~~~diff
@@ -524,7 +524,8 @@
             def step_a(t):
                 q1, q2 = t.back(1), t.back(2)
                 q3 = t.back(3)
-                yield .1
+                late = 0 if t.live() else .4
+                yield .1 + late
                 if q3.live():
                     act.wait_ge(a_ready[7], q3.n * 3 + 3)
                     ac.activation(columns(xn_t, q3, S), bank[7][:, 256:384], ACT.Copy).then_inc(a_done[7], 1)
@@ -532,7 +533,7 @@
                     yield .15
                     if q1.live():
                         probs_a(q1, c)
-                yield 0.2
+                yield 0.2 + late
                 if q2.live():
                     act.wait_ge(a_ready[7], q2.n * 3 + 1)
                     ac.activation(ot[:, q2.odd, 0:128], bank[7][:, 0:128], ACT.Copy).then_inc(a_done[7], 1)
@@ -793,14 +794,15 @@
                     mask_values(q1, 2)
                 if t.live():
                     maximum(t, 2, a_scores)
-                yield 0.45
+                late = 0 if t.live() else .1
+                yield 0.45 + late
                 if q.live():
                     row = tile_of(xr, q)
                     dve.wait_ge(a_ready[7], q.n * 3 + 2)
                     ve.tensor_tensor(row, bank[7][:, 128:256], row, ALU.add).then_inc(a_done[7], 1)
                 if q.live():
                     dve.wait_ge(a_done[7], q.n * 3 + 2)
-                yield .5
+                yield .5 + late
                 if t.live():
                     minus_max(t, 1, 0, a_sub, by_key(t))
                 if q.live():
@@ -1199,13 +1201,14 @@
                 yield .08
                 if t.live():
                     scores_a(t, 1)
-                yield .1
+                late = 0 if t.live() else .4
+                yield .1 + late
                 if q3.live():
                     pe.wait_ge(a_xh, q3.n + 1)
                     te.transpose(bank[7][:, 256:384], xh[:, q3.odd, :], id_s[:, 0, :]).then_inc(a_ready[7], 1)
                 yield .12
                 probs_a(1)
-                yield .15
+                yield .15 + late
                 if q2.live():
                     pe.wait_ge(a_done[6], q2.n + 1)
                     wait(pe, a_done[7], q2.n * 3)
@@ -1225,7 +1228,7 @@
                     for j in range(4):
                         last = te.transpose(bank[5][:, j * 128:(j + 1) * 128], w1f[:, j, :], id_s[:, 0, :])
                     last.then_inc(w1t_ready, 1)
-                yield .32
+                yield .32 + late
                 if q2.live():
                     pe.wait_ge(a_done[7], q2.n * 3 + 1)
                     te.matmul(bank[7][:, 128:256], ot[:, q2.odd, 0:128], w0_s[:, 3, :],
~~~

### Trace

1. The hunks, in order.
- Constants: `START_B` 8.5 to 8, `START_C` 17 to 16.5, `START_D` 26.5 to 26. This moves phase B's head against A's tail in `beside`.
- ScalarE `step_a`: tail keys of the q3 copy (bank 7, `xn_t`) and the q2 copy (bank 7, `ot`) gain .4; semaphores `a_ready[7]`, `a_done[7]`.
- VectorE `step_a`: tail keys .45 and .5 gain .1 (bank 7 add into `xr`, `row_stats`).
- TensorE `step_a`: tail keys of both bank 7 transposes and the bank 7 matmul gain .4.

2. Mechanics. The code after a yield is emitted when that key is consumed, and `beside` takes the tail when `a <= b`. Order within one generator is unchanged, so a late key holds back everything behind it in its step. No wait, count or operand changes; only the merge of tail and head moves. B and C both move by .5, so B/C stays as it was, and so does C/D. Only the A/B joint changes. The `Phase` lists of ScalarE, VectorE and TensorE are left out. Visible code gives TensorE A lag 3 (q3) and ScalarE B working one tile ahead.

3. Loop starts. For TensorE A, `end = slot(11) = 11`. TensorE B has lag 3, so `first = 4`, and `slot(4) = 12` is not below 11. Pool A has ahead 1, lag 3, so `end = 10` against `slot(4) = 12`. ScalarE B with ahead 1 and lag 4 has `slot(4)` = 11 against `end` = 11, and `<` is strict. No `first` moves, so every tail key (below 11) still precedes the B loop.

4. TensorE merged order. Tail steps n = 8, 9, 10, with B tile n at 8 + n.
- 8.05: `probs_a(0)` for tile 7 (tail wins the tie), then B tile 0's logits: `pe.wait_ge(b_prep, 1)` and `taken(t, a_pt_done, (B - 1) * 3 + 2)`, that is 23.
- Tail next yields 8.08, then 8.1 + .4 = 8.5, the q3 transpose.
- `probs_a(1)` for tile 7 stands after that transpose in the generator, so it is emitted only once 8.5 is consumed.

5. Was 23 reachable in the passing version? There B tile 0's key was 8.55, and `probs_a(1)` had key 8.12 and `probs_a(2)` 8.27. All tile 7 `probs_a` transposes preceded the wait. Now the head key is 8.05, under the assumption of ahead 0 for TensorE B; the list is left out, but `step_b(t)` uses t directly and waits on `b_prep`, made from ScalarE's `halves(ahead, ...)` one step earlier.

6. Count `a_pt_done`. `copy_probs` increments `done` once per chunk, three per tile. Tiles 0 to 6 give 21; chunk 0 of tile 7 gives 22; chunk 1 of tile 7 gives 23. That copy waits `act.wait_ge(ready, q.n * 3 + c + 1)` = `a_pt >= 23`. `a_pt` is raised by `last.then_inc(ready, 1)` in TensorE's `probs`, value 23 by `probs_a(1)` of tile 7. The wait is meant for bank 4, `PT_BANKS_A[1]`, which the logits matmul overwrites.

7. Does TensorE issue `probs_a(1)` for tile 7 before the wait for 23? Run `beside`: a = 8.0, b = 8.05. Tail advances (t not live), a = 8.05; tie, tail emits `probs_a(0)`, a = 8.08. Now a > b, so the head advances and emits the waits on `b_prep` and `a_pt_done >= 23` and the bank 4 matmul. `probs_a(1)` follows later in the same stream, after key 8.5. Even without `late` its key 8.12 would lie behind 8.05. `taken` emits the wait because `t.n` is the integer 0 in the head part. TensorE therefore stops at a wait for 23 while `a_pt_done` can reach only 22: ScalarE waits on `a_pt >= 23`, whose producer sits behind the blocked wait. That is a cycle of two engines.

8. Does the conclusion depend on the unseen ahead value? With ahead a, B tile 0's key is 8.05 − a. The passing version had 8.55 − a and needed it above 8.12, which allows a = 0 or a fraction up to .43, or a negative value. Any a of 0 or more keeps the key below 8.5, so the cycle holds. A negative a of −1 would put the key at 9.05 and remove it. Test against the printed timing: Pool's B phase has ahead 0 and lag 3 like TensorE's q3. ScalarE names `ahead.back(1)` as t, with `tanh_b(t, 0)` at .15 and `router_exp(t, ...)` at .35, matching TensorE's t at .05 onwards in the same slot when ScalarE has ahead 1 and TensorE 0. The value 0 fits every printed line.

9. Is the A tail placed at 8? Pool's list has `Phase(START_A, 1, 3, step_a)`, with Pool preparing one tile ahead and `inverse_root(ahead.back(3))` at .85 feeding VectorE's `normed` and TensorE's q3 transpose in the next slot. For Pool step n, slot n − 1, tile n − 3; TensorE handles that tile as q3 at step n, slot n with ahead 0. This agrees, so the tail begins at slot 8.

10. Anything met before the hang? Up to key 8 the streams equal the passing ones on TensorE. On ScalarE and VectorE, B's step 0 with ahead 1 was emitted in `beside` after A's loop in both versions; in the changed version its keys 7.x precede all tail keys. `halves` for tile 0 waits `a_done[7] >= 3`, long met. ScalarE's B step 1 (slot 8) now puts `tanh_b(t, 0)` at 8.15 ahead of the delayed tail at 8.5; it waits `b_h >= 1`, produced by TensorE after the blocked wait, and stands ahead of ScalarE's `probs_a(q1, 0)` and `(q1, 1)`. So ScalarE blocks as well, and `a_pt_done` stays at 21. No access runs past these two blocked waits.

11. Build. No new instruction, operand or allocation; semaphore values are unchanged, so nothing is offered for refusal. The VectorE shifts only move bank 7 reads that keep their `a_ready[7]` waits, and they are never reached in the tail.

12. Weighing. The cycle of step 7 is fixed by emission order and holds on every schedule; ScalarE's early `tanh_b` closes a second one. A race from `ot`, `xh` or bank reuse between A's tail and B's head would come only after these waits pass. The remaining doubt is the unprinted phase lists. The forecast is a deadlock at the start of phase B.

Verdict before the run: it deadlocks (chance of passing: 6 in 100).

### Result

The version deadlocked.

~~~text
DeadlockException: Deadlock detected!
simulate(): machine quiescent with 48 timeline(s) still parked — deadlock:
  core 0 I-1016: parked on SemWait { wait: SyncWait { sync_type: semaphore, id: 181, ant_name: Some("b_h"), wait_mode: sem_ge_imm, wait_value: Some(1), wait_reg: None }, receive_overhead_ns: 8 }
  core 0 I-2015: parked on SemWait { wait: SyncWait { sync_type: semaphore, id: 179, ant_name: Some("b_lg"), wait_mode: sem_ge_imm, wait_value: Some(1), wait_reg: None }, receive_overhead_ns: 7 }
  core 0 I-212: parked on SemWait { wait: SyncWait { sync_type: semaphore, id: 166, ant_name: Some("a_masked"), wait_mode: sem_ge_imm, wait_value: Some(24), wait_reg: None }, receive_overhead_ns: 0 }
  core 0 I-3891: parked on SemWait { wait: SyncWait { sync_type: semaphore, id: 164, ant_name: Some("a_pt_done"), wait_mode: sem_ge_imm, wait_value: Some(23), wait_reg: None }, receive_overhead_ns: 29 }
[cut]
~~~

····················

- WORK TASK: Where the data above reaches the line holding "keys of the", begin printing, and stop after the line holding "matmul gain .4.". Each line must be reproduced exactly, with nothing else added.

- RESPONSE AREA:
- ScalarE `step_a`: tail keys of the q3 copy (bank 7, `xn_t`) and the q2 copy (bank 7, `ot`) gain .4; semaphores `a_ready[7]`, `a_done[7]`.
- VectorE `step_a`: tail keys .45 and .5 gain .1 (bank 7 add into `xr`, `row_stats`).
- TensorE `step_a`: tail keys of both bank 7 transposes and the bank 7 matmul gain .4.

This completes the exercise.